La grande difficulté pour avancer dans ces domaines dont chacun sent bien qu’ils s’inscrivent dans l’exigence de faire du neuf et de cesser de bricoler, de faire preuve de courage et de surmonter la frilosité et la nostalgie, c’est que le système tel qu’il fonctionne et dysfonctionne a réussi aux décideurs et que l’on a une tendance naturelle à penser que ce qui a réussi pour nous hier et avant-hier doit réussir pour les autres demain et après-demain,  qu’il suffit de coloriser, d’aménager, de financer des ordinateurs et des TBI, de moderniser en surface sans changer au fond, de renforcer l’autoritarisme et les sanctions.
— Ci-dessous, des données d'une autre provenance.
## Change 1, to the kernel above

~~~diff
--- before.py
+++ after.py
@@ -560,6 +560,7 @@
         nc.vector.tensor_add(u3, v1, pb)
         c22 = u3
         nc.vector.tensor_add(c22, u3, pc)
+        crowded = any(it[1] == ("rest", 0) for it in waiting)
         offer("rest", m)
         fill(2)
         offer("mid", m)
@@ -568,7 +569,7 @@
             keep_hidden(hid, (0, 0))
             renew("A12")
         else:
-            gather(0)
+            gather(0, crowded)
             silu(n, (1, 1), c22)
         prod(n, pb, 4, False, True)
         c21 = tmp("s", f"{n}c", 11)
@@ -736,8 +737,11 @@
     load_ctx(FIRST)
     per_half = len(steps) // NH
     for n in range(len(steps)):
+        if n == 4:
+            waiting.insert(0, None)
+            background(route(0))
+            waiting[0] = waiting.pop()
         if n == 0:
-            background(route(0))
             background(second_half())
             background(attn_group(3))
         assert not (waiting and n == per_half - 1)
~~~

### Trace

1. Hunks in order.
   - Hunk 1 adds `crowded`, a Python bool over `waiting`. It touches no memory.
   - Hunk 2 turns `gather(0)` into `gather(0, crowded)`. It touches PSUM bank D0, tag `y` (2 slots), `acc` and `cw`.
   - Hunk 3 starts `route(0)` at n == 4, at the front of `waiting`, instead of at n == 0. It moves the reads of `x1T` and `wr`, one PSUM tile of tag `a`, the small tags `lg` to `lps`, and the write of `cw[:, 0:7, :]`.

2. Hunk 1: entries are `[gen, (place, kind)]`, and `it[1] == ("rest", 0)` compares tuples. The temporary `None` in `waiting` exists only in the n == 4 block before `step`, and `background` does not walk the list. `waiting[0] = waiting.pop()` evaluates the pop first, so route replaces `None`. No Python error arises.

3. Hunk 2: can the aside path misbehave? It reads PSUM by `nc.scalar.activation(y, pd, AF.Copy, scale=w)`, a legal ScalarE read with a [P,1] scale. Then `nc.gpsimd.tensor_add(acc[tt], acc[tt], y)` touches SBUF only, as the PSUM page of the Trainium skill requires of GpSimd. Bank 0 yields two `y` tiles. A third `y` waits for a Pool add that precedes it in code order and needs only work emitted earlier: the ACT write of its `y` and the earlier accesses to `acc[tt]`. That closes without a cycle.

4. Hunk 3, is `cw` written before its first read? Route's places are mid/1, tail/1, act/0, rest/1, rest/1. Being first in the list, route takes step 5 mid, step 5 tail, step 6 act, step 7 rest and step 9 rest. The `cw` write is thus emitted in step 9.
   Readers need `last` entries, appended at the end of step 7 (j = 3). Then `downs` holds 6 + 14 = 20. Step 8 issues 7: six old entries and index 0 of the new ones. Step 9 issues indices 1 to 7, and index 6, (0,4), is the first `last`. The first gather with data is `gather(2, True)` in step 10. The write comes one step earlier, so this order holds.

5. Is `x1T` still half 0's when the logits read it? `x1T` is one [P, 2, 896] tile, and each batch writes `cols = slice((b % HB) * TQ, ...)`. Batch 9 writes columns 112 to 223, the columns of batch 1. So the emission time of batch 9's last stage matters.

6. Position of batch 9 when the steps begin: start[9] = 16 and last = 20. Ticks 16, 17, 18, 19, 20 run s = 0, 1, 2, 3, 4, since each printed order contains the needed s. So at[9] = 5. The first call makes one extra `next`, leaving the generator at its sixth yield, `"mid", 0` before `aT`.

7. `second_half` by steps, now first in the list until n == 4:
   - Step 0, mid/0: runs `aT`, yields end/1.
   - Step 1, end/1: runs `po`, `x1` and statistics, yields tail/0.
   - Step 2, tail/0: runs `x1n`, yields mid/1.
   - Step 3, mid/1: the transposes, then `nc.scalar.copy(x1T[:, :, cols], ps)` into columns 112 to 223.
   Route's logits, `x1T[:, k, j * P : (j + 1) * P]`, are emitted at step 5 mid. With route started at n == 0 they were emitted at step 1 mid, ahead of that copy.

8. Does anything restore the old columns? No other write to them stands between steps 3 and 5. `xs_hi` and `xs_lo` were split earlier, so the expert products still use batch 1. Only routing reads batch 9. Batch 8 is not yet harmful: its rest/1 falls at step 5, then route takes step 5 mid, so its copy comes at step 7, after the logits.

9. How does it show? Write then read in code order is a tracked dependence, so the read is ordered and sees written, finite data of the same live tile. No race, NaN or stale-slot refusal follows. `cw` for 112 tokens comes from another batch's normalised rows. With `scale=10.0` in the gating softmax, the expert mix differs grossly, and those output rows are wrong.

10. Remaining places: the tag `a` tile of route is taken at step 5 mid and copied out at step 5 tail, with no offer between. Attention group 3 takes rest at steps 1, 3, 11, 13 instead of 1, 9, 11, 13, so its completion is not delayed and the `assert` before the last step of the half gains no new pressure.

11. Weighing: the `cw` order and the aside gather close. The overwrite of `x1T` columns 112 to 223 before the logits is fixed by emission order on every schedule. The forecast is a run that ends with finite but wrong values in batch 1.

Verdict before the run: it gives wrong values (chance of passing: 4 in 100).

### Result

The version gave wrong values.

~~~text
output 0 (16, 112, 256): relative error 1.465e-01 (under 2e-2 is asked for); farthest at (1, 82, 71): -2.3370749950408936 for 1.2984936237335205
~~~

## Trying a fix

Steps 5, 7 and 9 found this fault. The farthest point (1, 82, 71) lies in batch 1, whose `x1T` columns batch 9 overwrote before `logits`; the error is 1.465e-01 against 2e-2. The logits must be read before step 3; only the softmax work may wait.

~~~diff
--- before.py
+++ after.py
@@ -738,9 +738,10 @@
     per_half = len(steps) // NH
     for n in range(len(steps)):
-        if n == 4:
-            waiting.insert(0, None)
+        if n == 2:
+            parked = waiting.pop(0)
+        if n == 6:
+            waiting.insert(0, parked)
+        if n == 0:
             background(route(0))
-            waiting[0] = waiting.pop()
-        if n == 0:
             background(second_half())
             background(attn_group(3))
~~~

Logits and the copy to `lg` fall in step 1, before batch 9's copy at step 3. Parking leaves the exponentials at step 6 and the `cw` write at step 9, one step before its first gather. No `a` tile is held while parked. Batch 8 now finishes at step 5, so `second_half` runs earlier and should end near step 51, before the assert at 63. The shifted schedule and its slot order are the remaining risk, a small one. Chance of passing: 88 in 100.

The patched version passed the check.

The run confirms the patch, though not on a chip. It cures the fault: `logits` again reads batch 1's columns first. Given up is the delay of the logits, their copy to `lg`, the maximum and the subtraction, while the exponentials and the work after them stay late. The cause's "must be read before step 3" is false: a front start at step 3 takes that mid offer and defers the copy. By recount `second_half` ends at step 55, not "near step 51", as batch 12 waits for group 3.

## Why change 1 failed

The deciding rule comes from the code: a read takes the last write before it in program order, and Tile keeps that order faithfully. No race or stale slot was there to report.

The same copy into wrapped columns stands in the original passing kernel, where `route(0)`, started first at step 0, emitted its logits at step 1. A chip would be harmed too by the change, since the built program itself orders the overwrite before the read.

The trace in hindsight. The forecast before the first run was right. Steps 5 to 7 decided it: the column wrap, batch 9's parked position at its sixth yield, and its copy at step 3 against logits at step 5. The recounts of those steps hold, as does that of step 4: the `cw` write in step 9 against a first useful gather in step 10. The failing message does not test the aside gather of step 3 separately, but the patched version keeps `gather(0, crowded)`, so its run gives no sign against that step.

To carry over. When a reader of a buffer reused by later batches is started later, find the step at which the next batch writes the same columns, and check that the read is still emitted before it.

De même, les élites du pays, qui pèsent naturellement sur les décideurs, sont tous de culture d’origine très disciplinaire et souvent solidaires.

Le discours facile « il faut les élèves soient obéissants et travaillent plus », la transformation des victimes en coupables, le conservatisme ravageur ne peuvent que sauver quelques apparences. Ils ne pourront, hélas, empêcher la catastrophe annoncée.

Pierre Frackowiak

Co-auteur avec Philippe Meirieu de « L’éducation peut-elle être encore au cœur d’un projet de société? ». Editions de l’Aube. Mai 2008. Réédition en format de poche, octobre 2009

Auteur de « Pour une école du futur. Du neuf et du courage. » Préface de Philippe Meirieu. Editions La chronique sociale. Lyon. Septembre 2009

Auteur de « La place de l’élève à l’école». A paraître prochainement. Editions La chronique sociale. Lyon

Notes :

1  Editions du Seuil. 2008.

2 Au nom des sacrés « fondamentaux » mécaniques

3  Cycle long, cycle court et cycle transition/pratique. Ségrégation et élitisme garantis

4  Trop de médias et de responsables politiques jouent de la démagogie et de la nostalgie d’un âge d’or qui n’a jamais existé

Cette tribune parue dans le café pédagogique aujourd’hui est reproduite ici avec l’autorisation de l’auteur.

Une réponse à “Pierre Frackowiak : Collège, Persévérance dans l’erreur

  1. Pierre écrit : « La persistance du choix multiséculaire des disciplines scolaires cloisonnées, sédimentées par niveaux, sans rapport facilement perceptible avec les savoirs sociaux et avec les compétences nécessaires pour vivre aujourd’hui et demain, explose aujourd’hui et ne résistera pas longtemps encore. » Ce point paraît décisif. Remarquons que ce n’est pas seulement le cloisonnement disciplinaire qui fait obstacle, mais aussi (et peut-être surtout) la « sédimentation par niveaux », autrement dit le découpage des mêmes programmes nationaux par niveaux d’âges à l’intérieur d’un cursus unique. Si l’on veut garder le collège dit « unique », ou plutôt promouvoir le « collège pour tous », il paraît nécessaire d’abandonner les programmes. On ne peut pas refuser l’examen (ou concours) d’entrée en sixième, refuser les redoublements, refuser les filières, et – en même temps – cautionner l’existence de programmes nationaux vis à vis desquels un élève est toujours nécessairement en avance ou en retard.